2.3.2. In der Beschwerde wird schließlich geltend gemacht, die belangte Behörde habe bei der Strafbemessung auch einen Erschwerungsgrund berücksichtigt, der bereits im Tatbestand erfaßt sei. Der Bescheid ziehe die Vorstrafe ausdrücklich zur Begründung der Gewerbsmäßigkeit heran. Wenn die Vorstrafe schon zum Tatbild der Gewerbsmäßigkeit gehöre, dürfe sie nicht noch einmal gesondert als Erschwerungsgrund herangezogen werden.

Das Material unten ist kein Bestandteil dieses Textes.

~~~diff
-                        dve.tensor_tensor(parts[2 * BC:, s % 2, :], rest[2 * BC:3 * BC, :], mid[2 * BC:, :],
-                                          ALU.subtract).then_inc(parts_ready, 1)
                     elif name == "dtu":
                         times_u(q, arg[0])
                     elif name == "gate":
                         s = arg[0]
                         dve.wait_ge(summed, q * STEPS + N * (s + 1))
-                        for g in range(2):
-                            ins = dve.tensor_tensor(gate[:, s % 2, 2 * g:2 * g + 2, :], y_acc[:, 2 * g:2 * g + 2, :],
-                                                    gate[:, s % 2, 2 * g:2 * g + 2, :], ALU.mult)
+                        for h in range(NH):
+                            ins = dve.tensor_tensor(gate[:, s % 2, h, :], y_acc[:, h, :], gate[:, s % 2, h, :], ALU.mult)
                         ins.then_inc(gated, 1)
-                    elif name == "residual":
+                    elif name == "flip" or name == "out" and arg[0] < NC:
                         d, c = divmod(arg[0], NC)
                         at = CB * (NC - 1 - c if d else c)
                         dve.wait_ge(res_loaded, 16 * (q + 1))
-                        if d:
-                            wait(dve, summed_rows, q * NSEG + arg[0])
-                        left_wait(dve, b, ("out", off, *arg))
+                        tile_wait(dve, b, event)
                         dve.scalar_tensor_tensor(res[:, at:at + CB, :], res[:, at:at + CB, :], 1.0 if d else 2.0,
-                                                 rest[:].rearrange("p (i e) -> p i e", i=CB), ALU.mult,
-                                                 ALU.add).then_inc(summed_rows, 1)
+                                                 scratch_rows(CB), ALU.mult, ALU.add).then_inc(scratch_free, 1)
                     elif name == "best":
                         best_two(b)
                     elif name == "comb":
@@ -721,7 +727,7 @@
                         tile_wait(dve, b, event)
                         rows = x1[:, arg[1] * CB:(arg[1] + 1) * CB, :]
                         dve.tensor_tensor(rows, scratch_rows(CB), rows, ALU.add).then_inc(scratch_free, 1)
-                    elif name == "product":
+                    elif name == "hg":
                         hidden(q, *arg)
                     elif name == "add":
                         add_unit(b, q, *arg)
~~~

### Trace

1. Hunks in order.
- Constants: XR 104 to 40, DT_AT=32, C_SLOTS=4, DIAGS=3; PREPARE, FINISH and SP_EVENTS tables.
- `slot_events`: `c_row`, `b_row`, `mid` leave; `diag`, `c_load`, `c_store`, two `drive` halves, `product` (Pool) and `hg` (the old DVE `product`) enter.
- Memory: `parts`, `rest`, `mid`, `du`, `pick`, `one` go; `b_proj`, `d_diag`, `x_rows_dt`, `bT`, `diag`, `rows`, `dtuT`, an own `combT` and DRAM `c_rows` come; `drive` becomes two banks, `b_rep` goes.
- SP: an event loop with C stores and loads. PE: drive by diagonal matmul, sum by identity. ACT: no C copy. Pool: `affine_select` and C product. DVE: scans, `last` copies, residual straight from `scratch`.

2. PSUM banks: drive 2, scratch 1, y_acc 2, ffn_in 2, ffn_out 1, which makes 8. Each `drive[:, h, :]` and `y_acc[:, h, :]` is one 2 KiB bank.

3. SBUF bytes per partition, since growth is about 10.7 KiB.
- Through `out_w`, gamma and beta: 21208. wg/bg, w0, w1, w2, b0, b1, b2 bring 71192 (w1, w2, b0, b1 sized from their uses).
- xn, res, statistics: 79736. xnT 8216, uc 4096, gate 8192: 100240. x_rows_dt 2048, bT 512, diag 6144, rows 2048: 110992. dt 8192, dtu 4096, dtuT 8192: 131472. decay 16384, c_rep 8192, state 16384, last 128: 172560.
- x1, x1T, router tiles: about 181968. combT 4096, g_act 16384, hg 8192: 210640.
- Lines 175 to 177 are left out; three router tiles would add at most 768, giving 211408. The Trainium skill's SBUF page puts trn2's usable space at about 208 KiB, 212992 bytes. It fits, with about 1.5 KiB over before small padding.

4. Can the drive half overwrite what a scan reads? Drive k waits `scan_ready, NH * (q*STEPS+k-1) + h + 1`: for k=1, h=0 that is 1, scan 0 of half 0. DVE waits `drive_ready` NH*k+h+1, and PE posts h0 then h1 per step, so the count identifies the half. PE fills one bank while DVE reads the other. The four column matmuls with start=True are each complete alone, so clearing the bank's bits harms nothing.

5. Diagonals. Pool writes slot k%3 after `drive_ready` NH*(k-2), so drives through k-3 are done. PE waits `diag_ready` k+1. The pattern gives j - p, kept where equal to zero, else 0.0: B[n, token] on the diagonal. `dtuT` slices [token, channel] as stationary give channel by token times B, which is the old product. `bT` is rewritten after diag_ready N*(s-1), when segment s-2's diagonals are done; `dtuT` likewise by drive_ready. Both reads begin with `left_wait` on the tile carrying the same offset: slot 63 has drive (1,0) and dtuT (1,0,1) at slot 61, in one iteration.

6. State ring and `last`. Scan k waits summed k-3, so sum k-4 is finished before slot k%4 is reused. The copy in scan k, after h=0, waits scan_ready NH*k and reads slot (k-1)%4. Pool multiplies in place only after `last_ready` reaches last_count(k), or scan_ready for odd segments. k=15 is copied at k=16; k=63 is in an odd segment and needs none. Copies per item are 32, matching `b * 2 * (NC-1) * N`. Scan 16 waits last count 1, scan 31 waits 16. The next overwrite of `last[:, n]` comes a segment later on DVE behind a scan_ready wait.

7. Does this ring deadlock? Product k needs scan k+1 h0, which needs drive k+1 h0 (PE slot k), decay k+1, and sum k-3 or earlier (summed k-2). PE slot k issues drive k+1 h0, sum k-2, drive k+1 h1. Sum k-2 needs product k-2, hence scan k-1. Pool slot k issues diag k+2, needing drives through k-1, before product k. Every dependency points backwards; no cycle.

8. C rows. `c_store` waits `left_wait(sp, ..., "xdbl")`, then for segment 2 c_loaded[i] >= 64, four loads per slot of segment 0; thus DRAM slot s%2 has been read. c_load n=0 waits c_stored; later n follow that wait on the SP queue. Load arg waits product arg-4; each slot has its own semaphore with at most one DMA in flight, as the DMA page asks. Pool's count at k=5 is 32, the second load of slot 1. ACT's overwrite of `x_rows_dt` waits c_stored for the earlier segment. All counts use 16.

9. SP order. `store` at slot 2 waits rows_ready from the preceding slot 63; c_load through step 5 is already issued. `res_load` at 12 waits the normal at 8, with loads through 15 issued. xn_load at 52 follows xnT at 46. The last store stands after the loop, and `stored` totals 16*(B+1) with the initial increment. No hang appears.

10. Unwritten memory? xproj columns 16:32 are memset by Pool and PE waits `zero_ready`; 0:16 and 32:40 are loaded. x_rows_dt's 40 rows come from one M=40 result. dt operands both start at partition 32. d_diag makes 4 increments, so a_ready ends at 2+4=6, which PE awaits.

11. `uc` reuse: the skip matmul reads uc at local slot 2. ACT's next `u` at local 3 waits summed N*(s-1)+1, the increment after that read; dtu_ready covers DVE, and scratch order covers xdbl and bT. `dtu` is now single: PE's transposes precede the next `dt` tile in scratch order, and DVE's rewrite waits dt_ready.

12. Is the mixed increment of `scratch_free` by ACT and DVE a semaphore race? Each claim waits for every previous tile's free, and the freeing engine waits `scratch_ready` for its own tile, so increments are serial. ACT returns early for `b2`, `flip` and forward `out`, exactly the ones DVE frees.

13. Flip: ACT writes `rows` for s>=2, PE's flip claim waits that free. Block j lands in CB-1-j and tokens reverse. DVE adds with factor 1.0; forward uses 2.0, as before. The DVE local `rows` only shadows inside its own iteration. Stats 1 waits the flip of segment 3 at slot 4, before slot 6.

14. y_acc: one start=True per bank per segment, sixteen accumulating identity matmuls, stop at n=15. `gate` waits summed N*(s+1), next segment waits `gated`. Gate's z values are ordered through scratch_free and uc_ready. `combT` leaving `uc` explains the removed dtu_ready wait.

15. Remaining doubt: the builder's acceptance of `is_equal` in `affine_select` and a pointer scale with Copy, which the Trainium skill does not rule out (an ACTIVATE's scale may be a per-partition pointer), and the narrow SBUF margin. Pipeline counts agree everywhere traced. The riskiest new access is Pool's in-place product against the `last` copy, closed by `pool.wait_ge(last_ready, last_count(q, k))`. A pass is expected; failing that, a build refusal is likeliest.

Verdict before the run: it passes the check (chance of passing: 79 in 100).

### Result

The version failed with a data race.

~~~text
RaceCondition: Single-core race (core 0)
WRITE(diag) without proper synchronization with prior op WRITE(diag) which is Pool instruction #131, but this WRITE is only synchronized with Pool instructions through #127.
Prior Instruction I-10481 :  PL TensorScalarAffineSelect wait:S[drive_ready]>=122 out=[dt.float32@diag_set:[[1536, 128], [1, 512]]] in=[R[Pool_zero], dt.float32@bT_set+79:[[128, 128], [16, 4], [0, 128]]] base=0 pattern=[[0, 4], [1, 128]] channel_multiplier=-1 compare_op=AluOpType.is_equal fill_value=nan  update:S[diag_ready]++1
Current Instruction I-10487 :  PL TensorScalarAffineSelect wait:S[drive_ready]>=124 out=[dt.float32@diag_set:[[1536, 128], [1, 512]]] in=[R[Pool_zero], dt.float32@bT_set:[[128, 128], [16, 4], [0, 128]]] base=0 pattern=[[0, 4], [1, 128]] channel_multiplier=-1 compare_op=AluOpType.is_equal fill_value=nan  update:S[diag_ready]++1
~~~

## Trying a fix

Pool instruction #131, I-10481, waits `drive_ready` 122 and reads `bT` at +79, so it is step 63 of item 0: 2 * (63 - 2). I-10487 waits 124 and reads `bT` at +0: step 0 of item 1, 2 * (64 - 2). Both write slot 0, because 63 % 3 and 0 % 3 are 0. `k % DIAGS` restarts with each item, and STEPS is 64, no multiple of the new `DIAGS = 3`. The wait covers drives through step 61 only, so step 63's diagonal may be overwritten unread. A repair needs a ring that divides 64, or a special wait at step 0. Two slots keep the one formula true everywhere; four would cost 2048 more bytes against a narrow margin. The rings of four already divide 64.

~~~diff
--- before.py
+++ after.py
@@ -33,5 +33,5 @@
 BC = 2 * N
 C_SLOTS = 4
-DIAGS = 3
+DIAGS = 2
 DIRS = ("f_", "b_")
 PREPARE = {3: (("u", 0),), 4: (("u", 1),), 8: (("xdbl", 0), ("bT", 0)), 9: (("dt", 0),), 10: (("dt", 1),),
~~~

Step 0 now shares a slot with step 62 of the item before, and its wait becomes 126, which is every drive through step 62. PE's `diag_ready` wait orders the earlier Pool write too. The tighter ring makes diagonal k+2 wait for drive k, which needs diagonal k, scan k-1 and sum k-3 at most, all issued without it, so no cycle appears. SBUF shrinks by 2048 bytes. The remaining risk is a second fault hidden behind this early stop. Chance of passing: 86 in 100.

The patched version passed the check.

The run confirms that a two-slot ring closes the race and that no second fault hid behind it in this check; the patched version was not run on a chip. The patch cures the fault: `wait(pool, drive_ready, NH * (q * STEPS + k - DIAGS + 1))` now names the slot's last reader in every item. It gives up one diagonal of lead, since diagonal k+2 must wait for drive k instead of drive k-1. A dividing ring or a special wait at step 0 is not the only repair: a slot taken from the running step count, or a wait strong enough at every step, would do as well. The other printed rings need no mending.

Die Beschwerdeführerin übersieht bei dieser Beschwerdebehauptung, daß die belangte Behörde die Gewerbsmäßigkeit in erster Linie nicht auf die ("überdies") verhängte Vorstrafe, sondern primär darauf gestützt hat, daß die Beschwerdeführerin angegeben habe, als Prostituierte zu arbeiten. Als Erschwerungsgrund wurde nicht das Tatbestandsmerkmal der Gewerbsmäßigkeit der Prostitutionsausübung, sondern die rechtskräftige Bestrafung wegen derselben, auf der gleichen schädlichen Neigung beruhenden Handlung herangezogen. Die rechtskräftige Vorstrafe durfte daher ohne Verstoß gegen § 19 VStG (sogenanntes Doppelverwertungsverbot) als Erschwerungsgrund herangezogen werden.

2.4. Da somit bereits der Inhalt der Beschwerde erkennen ließ, daß die von der Beschwerdeführerin behauptete Rechtsverletzung nicht vorliegt, war die Beschwerde ohne weiteres Verfahren in nichtöffentlicher Sitzung als unbegründet abzuweisen.

2.5. Es wird darauf hingewiesen, daß die Beendigung des Beschwerdeverfahrens, für dessen Dauer die Zuerkennung der aufschiebenden Wirkung beantragt wird, einen Abspruch über diesen Antrag entbehrlich macht (vgl. z.B. den hg. Beschluß vom 6. September 1978, Zlen. 1902, 1903/78 = ZfVB 1979/2/513).

2.6. Soweit Entscheidungen des Verwaltungsgerichtshofes zitiert wurden, die in der Amtlichen Sammlung der Erkenntnisse und Beschlüsse dieses Gerichtshofes nicht veröffentlicht sind, wird auf Art. 14 Abs. 4 der Geschäftsordnung des Verwaltungsgerichtshofes, BGBl. Nr. 45/1965, hingewiesen.